Typically, here in W.A., Main Roads has this system in place of demanding various levels of road speed reductions before roadworks - about 2kms from any road workers, the highway limit has to drop to 80kmh, then about a km away, it has to drop to 60kmh, then about half a km away from the workers, it has to drop to 40kmh. It's a BS calculated setup that most people ignore.

On flat long stretches of road, where visibility is excellent, these speed reduction distances could be halved.

Then there's the BS that all vehicles have to reduce speed to 40kmh, even though the road workers are working 10M to 50M away from the road edges, and there's not the slightest risk from passing traffic!

 

No, the aim should be to do more pyschological testing to weed out, or rein, in those with permanently reckless tendencies, and a total lack of responsibility towards their passengers, and other road users. Selfishness and impatience and impulsiveness are behind a lot of road accidents, and these traits need to be identified, and the individuals hammered on disciplining themselves.

 

Good driving judgement needs to be taught. So many people have such poor judgement behind the wheel. They fail to understand even the most basic road rules - such as keeping left and failing to recognise that if they cross the centreline of the road, they are then driving on the wrong side of the road, and risk head-on collision. It seems incredible, but so many people fail to even recognise this fact.

 

I was driving up a local street outside a local big school the other day, and had a woman pull out from behind a parked car, right into my path!! She obviously expected me to stop or swerve to the kerb, just so she could move off!! 

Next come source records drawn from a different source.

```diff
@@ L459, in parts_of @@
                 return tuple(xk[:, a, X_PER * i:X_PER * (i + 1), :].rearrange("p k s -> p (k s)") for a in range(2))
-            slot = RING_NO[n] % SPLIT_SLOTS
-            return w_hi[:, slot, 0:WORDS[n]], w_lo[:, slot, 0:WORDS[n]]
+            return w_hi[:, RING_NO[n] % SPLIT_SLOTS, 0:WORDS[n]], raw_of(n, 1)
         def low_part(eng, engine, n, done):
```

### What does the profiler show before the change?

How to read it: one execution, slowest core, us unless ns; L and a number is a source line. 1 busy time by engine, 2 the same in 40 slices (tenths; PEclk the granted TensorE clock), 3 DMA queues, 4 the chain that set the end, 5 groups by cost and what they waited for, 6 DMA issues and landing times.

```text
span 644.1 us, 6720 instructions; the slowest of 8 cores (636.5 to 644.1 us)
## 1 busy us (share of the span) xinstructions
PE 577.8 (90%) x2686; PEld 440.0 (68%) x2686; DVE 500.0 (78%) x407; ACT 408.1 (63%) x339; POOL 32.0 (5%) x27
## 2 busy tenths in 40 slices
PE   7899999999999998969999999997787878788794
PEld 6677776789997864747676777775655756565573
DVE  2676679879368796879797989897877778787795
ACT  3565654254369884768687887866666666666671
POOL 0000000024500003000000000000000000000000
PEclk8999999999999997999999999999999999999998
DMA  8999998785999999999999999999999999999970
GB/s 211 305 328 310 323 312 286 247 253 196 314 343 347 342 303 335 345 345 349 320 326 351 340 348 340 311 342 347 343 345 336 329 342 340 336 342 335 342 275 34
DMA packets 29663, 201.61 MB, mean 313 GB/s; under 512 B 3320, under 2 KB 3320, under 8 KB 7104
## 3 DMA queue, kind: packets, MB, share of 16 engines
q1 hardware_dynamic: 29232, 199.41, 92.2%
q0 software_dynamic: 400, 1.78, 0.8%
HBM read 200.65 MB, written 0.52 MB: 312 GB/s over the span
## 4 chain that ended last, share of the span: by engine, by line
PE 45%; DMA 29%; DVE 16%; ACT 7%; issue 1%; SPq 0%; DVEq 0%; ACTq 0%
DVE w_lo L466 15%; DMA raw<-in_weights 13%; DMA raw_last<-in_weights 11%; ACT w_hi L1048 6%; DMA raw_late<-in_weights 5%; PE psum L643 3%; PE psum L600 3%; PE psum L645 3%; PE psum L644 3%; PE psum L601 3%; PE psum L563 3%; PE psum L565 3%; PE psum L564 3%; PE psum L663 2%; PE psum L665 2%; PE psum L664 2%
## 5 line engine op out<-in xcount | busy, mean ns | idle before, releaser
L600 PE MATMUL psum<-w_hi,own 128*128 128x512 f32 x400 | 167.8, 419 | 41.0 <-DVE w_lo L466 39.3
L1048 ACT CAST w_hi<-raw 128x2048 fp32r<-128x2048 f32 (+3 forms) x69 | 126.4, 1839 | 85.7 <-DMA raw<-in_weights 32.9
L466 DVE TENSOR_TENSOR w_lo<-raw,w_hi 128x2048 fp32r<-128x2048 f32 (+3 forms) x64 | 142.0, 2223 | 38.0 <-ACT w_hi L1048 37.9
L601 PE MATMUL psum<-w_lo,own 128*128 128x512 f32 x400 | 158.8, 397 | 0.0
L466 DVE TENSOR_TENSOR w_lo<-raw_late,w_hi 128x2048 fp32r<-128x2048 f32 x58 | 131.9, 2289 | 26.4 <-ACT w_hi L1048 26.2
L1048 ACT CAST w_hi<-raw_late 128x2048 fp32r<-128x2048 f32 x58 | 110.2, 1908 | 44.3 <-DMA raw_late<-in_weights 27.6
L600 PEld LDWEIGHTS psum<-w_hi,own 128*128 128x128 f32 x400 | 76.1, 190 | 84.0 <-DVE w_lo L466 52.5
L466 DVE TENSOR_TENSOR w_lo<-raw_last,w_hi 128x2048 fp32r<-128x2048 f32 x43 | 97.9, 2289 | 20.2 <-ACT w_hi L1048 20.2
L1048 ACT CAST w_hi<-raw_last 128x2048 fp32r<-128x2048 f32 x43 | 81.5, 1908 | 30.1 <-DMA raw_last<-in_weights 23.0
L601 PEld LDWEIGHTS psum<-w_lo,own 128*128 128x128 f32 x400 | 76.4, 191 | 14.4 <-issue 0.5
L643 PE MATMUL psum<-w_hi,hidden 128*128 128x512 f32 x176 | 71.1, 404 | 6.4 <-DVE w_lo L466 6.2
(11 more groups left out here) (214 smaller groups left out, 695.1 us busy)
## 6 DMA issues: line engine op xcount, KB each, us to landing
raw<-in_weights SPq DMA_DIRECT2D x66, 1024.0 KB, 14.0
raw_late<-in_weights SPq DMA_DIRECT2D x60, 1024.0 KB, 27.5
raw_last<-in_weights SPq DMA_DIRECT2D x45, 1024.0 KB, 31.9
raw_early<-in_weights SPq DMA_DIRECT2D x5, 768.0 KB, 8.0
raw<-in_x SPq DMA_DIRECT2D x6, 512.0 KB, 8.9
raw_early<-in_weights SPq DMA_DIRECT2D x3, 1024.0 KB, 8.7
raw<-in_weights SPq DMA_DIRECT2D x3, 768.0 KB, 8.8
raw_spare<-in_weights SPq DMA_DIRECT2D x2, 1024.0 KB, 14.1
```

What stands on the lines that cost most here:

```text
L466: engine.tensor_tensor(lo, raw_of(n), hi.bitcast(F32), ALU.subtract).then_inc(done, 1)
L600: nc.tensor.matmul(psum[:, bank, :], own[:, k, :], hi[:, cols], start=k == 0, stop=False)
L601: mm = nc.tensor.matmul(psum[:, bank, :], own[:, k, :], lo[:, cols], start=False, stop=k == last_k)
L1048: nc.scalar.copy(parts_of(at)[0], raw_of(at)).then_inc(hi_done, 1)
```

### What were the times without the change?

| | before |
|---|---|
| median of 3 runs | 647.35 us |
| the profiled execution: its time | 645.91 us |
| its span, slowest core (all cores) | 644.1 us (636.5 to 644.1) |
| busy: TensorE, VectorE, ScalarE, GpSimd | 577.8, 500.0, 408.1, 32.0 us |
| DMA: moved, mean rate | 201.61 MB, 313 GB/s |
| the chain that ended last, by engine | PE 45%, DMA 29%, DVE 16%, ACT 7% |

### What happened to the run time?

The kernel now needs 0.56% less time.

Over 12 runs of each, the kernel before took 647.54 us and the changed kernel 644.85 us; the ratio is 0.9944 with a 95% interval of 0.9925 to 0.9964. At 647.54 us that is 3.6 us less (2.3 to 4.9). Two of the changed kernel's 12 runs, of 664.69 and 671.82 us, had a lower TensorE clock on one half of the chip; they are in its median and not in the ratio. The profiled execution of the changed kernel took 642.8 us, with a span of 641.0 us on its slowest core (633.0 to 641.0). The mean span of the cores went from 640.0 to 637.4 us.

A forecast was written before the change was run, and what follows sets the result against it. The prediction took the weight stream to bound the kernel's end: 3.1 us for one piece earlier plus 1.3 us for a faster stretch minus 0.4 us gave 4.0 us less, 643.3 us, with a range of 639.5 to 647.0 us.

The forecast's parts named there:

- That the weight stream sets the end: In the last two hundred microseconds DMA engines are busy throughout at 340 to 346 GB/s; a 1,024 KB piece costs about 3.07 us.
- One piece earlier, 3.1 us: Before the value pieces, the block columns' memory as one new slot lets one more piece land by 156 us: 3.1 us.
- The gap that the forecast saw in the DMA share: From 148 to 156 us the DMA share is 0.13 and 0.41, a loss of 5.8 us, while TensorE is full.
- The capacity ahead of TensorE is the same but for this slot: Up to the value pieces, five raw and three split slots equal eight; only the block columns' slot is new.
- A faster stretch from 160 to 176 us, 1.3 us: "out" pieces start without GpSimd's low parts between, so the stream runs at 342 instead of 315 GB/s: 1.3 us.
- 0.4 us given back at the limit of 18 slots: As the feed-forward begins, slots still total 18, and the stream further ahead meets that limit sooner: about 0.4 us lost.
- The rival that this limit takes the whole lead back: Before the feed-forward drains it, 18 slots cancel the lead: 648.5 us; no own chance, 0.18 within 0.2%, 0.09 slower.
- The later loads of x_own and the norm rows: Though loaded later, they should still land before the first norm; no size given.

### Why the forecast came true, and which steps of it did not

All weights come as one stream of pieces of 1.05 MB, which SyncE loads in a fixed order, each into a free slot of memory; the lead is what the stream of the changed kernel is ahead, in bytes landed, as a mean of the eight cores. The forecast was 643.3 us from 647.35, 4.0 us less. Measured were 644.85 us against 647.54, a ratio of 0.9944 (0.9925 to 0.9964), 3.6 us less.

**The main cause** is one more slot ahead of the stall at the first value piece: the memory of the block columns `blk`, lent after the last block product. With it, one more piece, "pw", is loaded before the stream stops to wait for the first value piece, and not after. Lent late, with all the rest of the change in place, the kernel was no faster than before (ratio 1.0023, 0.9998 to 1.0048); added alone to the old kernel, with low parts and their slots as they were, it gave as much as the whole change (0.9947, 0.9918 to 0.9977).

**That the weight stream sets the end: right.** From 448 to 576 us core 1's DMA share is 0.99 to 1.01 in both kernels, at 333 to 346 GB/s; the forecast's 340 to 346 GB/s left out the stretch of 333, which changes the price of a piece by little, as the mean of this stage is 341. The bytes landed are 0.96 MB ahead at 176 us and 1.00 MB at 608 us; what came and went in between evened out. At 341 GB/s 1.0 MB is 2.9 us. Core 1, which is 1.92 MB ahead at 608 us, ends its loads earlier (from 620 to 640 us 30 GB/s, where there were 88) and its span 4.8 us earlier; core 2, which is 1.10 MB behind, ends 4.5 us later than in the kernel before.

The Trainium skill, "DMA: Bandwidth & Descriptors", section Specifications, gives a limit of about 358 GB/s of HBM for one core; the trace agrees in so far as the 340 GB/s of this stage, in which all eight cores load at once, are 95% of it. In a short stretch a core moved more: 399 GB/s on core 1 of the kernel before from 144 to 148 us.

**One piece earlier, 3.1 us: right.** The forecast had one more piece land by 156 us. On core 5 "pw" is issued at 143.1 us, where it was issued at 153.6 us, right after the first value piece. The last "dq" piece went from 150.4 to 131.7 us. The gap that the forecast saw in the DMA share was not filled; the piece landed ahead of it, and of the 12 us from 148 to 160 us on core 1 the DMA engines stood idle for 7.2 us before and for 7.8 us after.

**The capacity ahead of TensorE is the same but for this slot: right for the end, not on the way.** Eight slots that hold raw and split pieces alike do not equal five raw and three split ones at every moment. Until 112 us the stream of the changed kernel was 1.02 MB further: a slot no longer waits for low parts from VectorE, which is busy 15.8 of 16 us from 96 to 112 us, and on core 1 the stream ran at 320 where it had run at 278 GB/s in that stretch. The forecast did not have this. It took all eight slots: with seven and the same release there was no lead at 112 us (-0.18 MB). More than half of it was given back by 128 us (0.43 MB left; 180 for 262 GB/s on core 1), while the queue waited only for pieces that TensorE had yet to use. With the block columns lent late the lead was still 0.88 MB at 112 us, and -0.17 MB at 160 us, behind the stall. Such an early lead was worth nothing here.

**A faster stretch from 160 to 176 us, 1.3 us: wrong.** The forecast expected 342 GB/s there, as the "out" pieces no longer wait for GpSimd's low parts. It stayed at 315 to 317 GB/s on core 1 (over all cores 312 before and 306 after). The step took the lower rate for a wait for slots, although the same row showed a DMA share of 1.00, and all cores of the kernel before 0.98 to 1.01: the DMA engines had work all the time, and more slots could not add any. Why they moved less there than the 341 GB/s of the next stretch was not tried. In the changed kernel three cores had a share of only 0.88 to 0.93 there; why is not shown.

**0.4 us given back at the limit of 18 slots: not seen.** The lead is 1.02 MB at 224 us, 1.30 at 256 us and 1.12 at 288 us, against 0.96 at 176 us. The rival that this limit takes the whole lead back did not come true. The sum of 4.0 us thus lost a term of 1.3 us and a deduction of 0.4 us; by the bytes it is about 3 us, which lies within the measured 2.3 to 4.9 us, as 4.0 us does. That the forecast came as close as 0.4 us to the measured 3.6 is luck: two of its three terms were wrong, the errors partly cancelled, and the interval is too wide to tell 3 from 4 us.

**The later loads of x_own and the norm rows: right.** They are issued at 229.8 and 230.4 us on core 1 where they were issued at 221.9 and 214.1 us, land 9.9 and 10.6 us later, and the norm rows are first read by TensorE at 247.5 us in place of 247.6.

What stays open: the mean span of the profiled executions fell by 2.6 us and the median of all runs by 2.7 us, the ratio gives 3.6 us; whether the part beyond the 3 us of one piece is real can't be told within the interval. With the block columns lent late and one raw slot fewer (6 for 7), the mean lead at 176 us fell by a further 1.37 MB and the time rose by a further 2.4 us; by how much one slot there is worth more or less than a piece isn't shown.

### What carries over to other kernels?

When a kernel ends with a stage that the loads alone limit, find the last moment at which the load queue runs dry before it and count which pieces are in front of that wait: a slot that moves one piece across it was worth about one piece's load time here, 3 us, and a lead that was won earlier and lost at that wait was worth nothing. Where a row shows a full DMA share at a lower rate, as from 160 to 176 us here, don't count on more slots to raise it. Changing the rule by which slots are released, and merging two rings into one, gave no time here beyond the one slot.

I purposely stopped in my lane with the nose of her car against mine, just to teach her a basic lesson in road rules! You don't pull out into oncoming traffic on their (rightfully correct) side of the road, just because you need to get past a parked car!

She finally woke up to her stupidity, and backed up to let me pass! These are the same people who carry out dangerous overtaking moves on country highways, forcing oncoming cars off the road!

 

The parked car was parked illegally as well - another factor that gets right up my nose. I find hundreds of people every day, parked "contrary to the traffic flow". That is, they swerve across the road onto the wrong side and park facing oncoming traffic, the wrong way.

This style of parking is illegal in every jurisdiction in Australia, against road traffic regulations in every State, and is one of the most dangerous things you can do. It confuses oncoming motorists, and I have known of people being killed through idiots pulling this stunt at night on a country highway. The oncoming driver automatically and correctly went to the left of the headlights of the incorrectly parked vehicle, and killed 3 people standing by the incorrectly-parked vehicle.

 

Our driver training is sadly lacking and poorly overseen. Too many "driving schools" started up by Asians with terrible driving skills, transferring their poor skills to students. Family members teaching other family members their whole families bad habits. Too much emphasis on hidden speed cameras instead of weeding out the reckless and drug-affected and irresponsible drivers.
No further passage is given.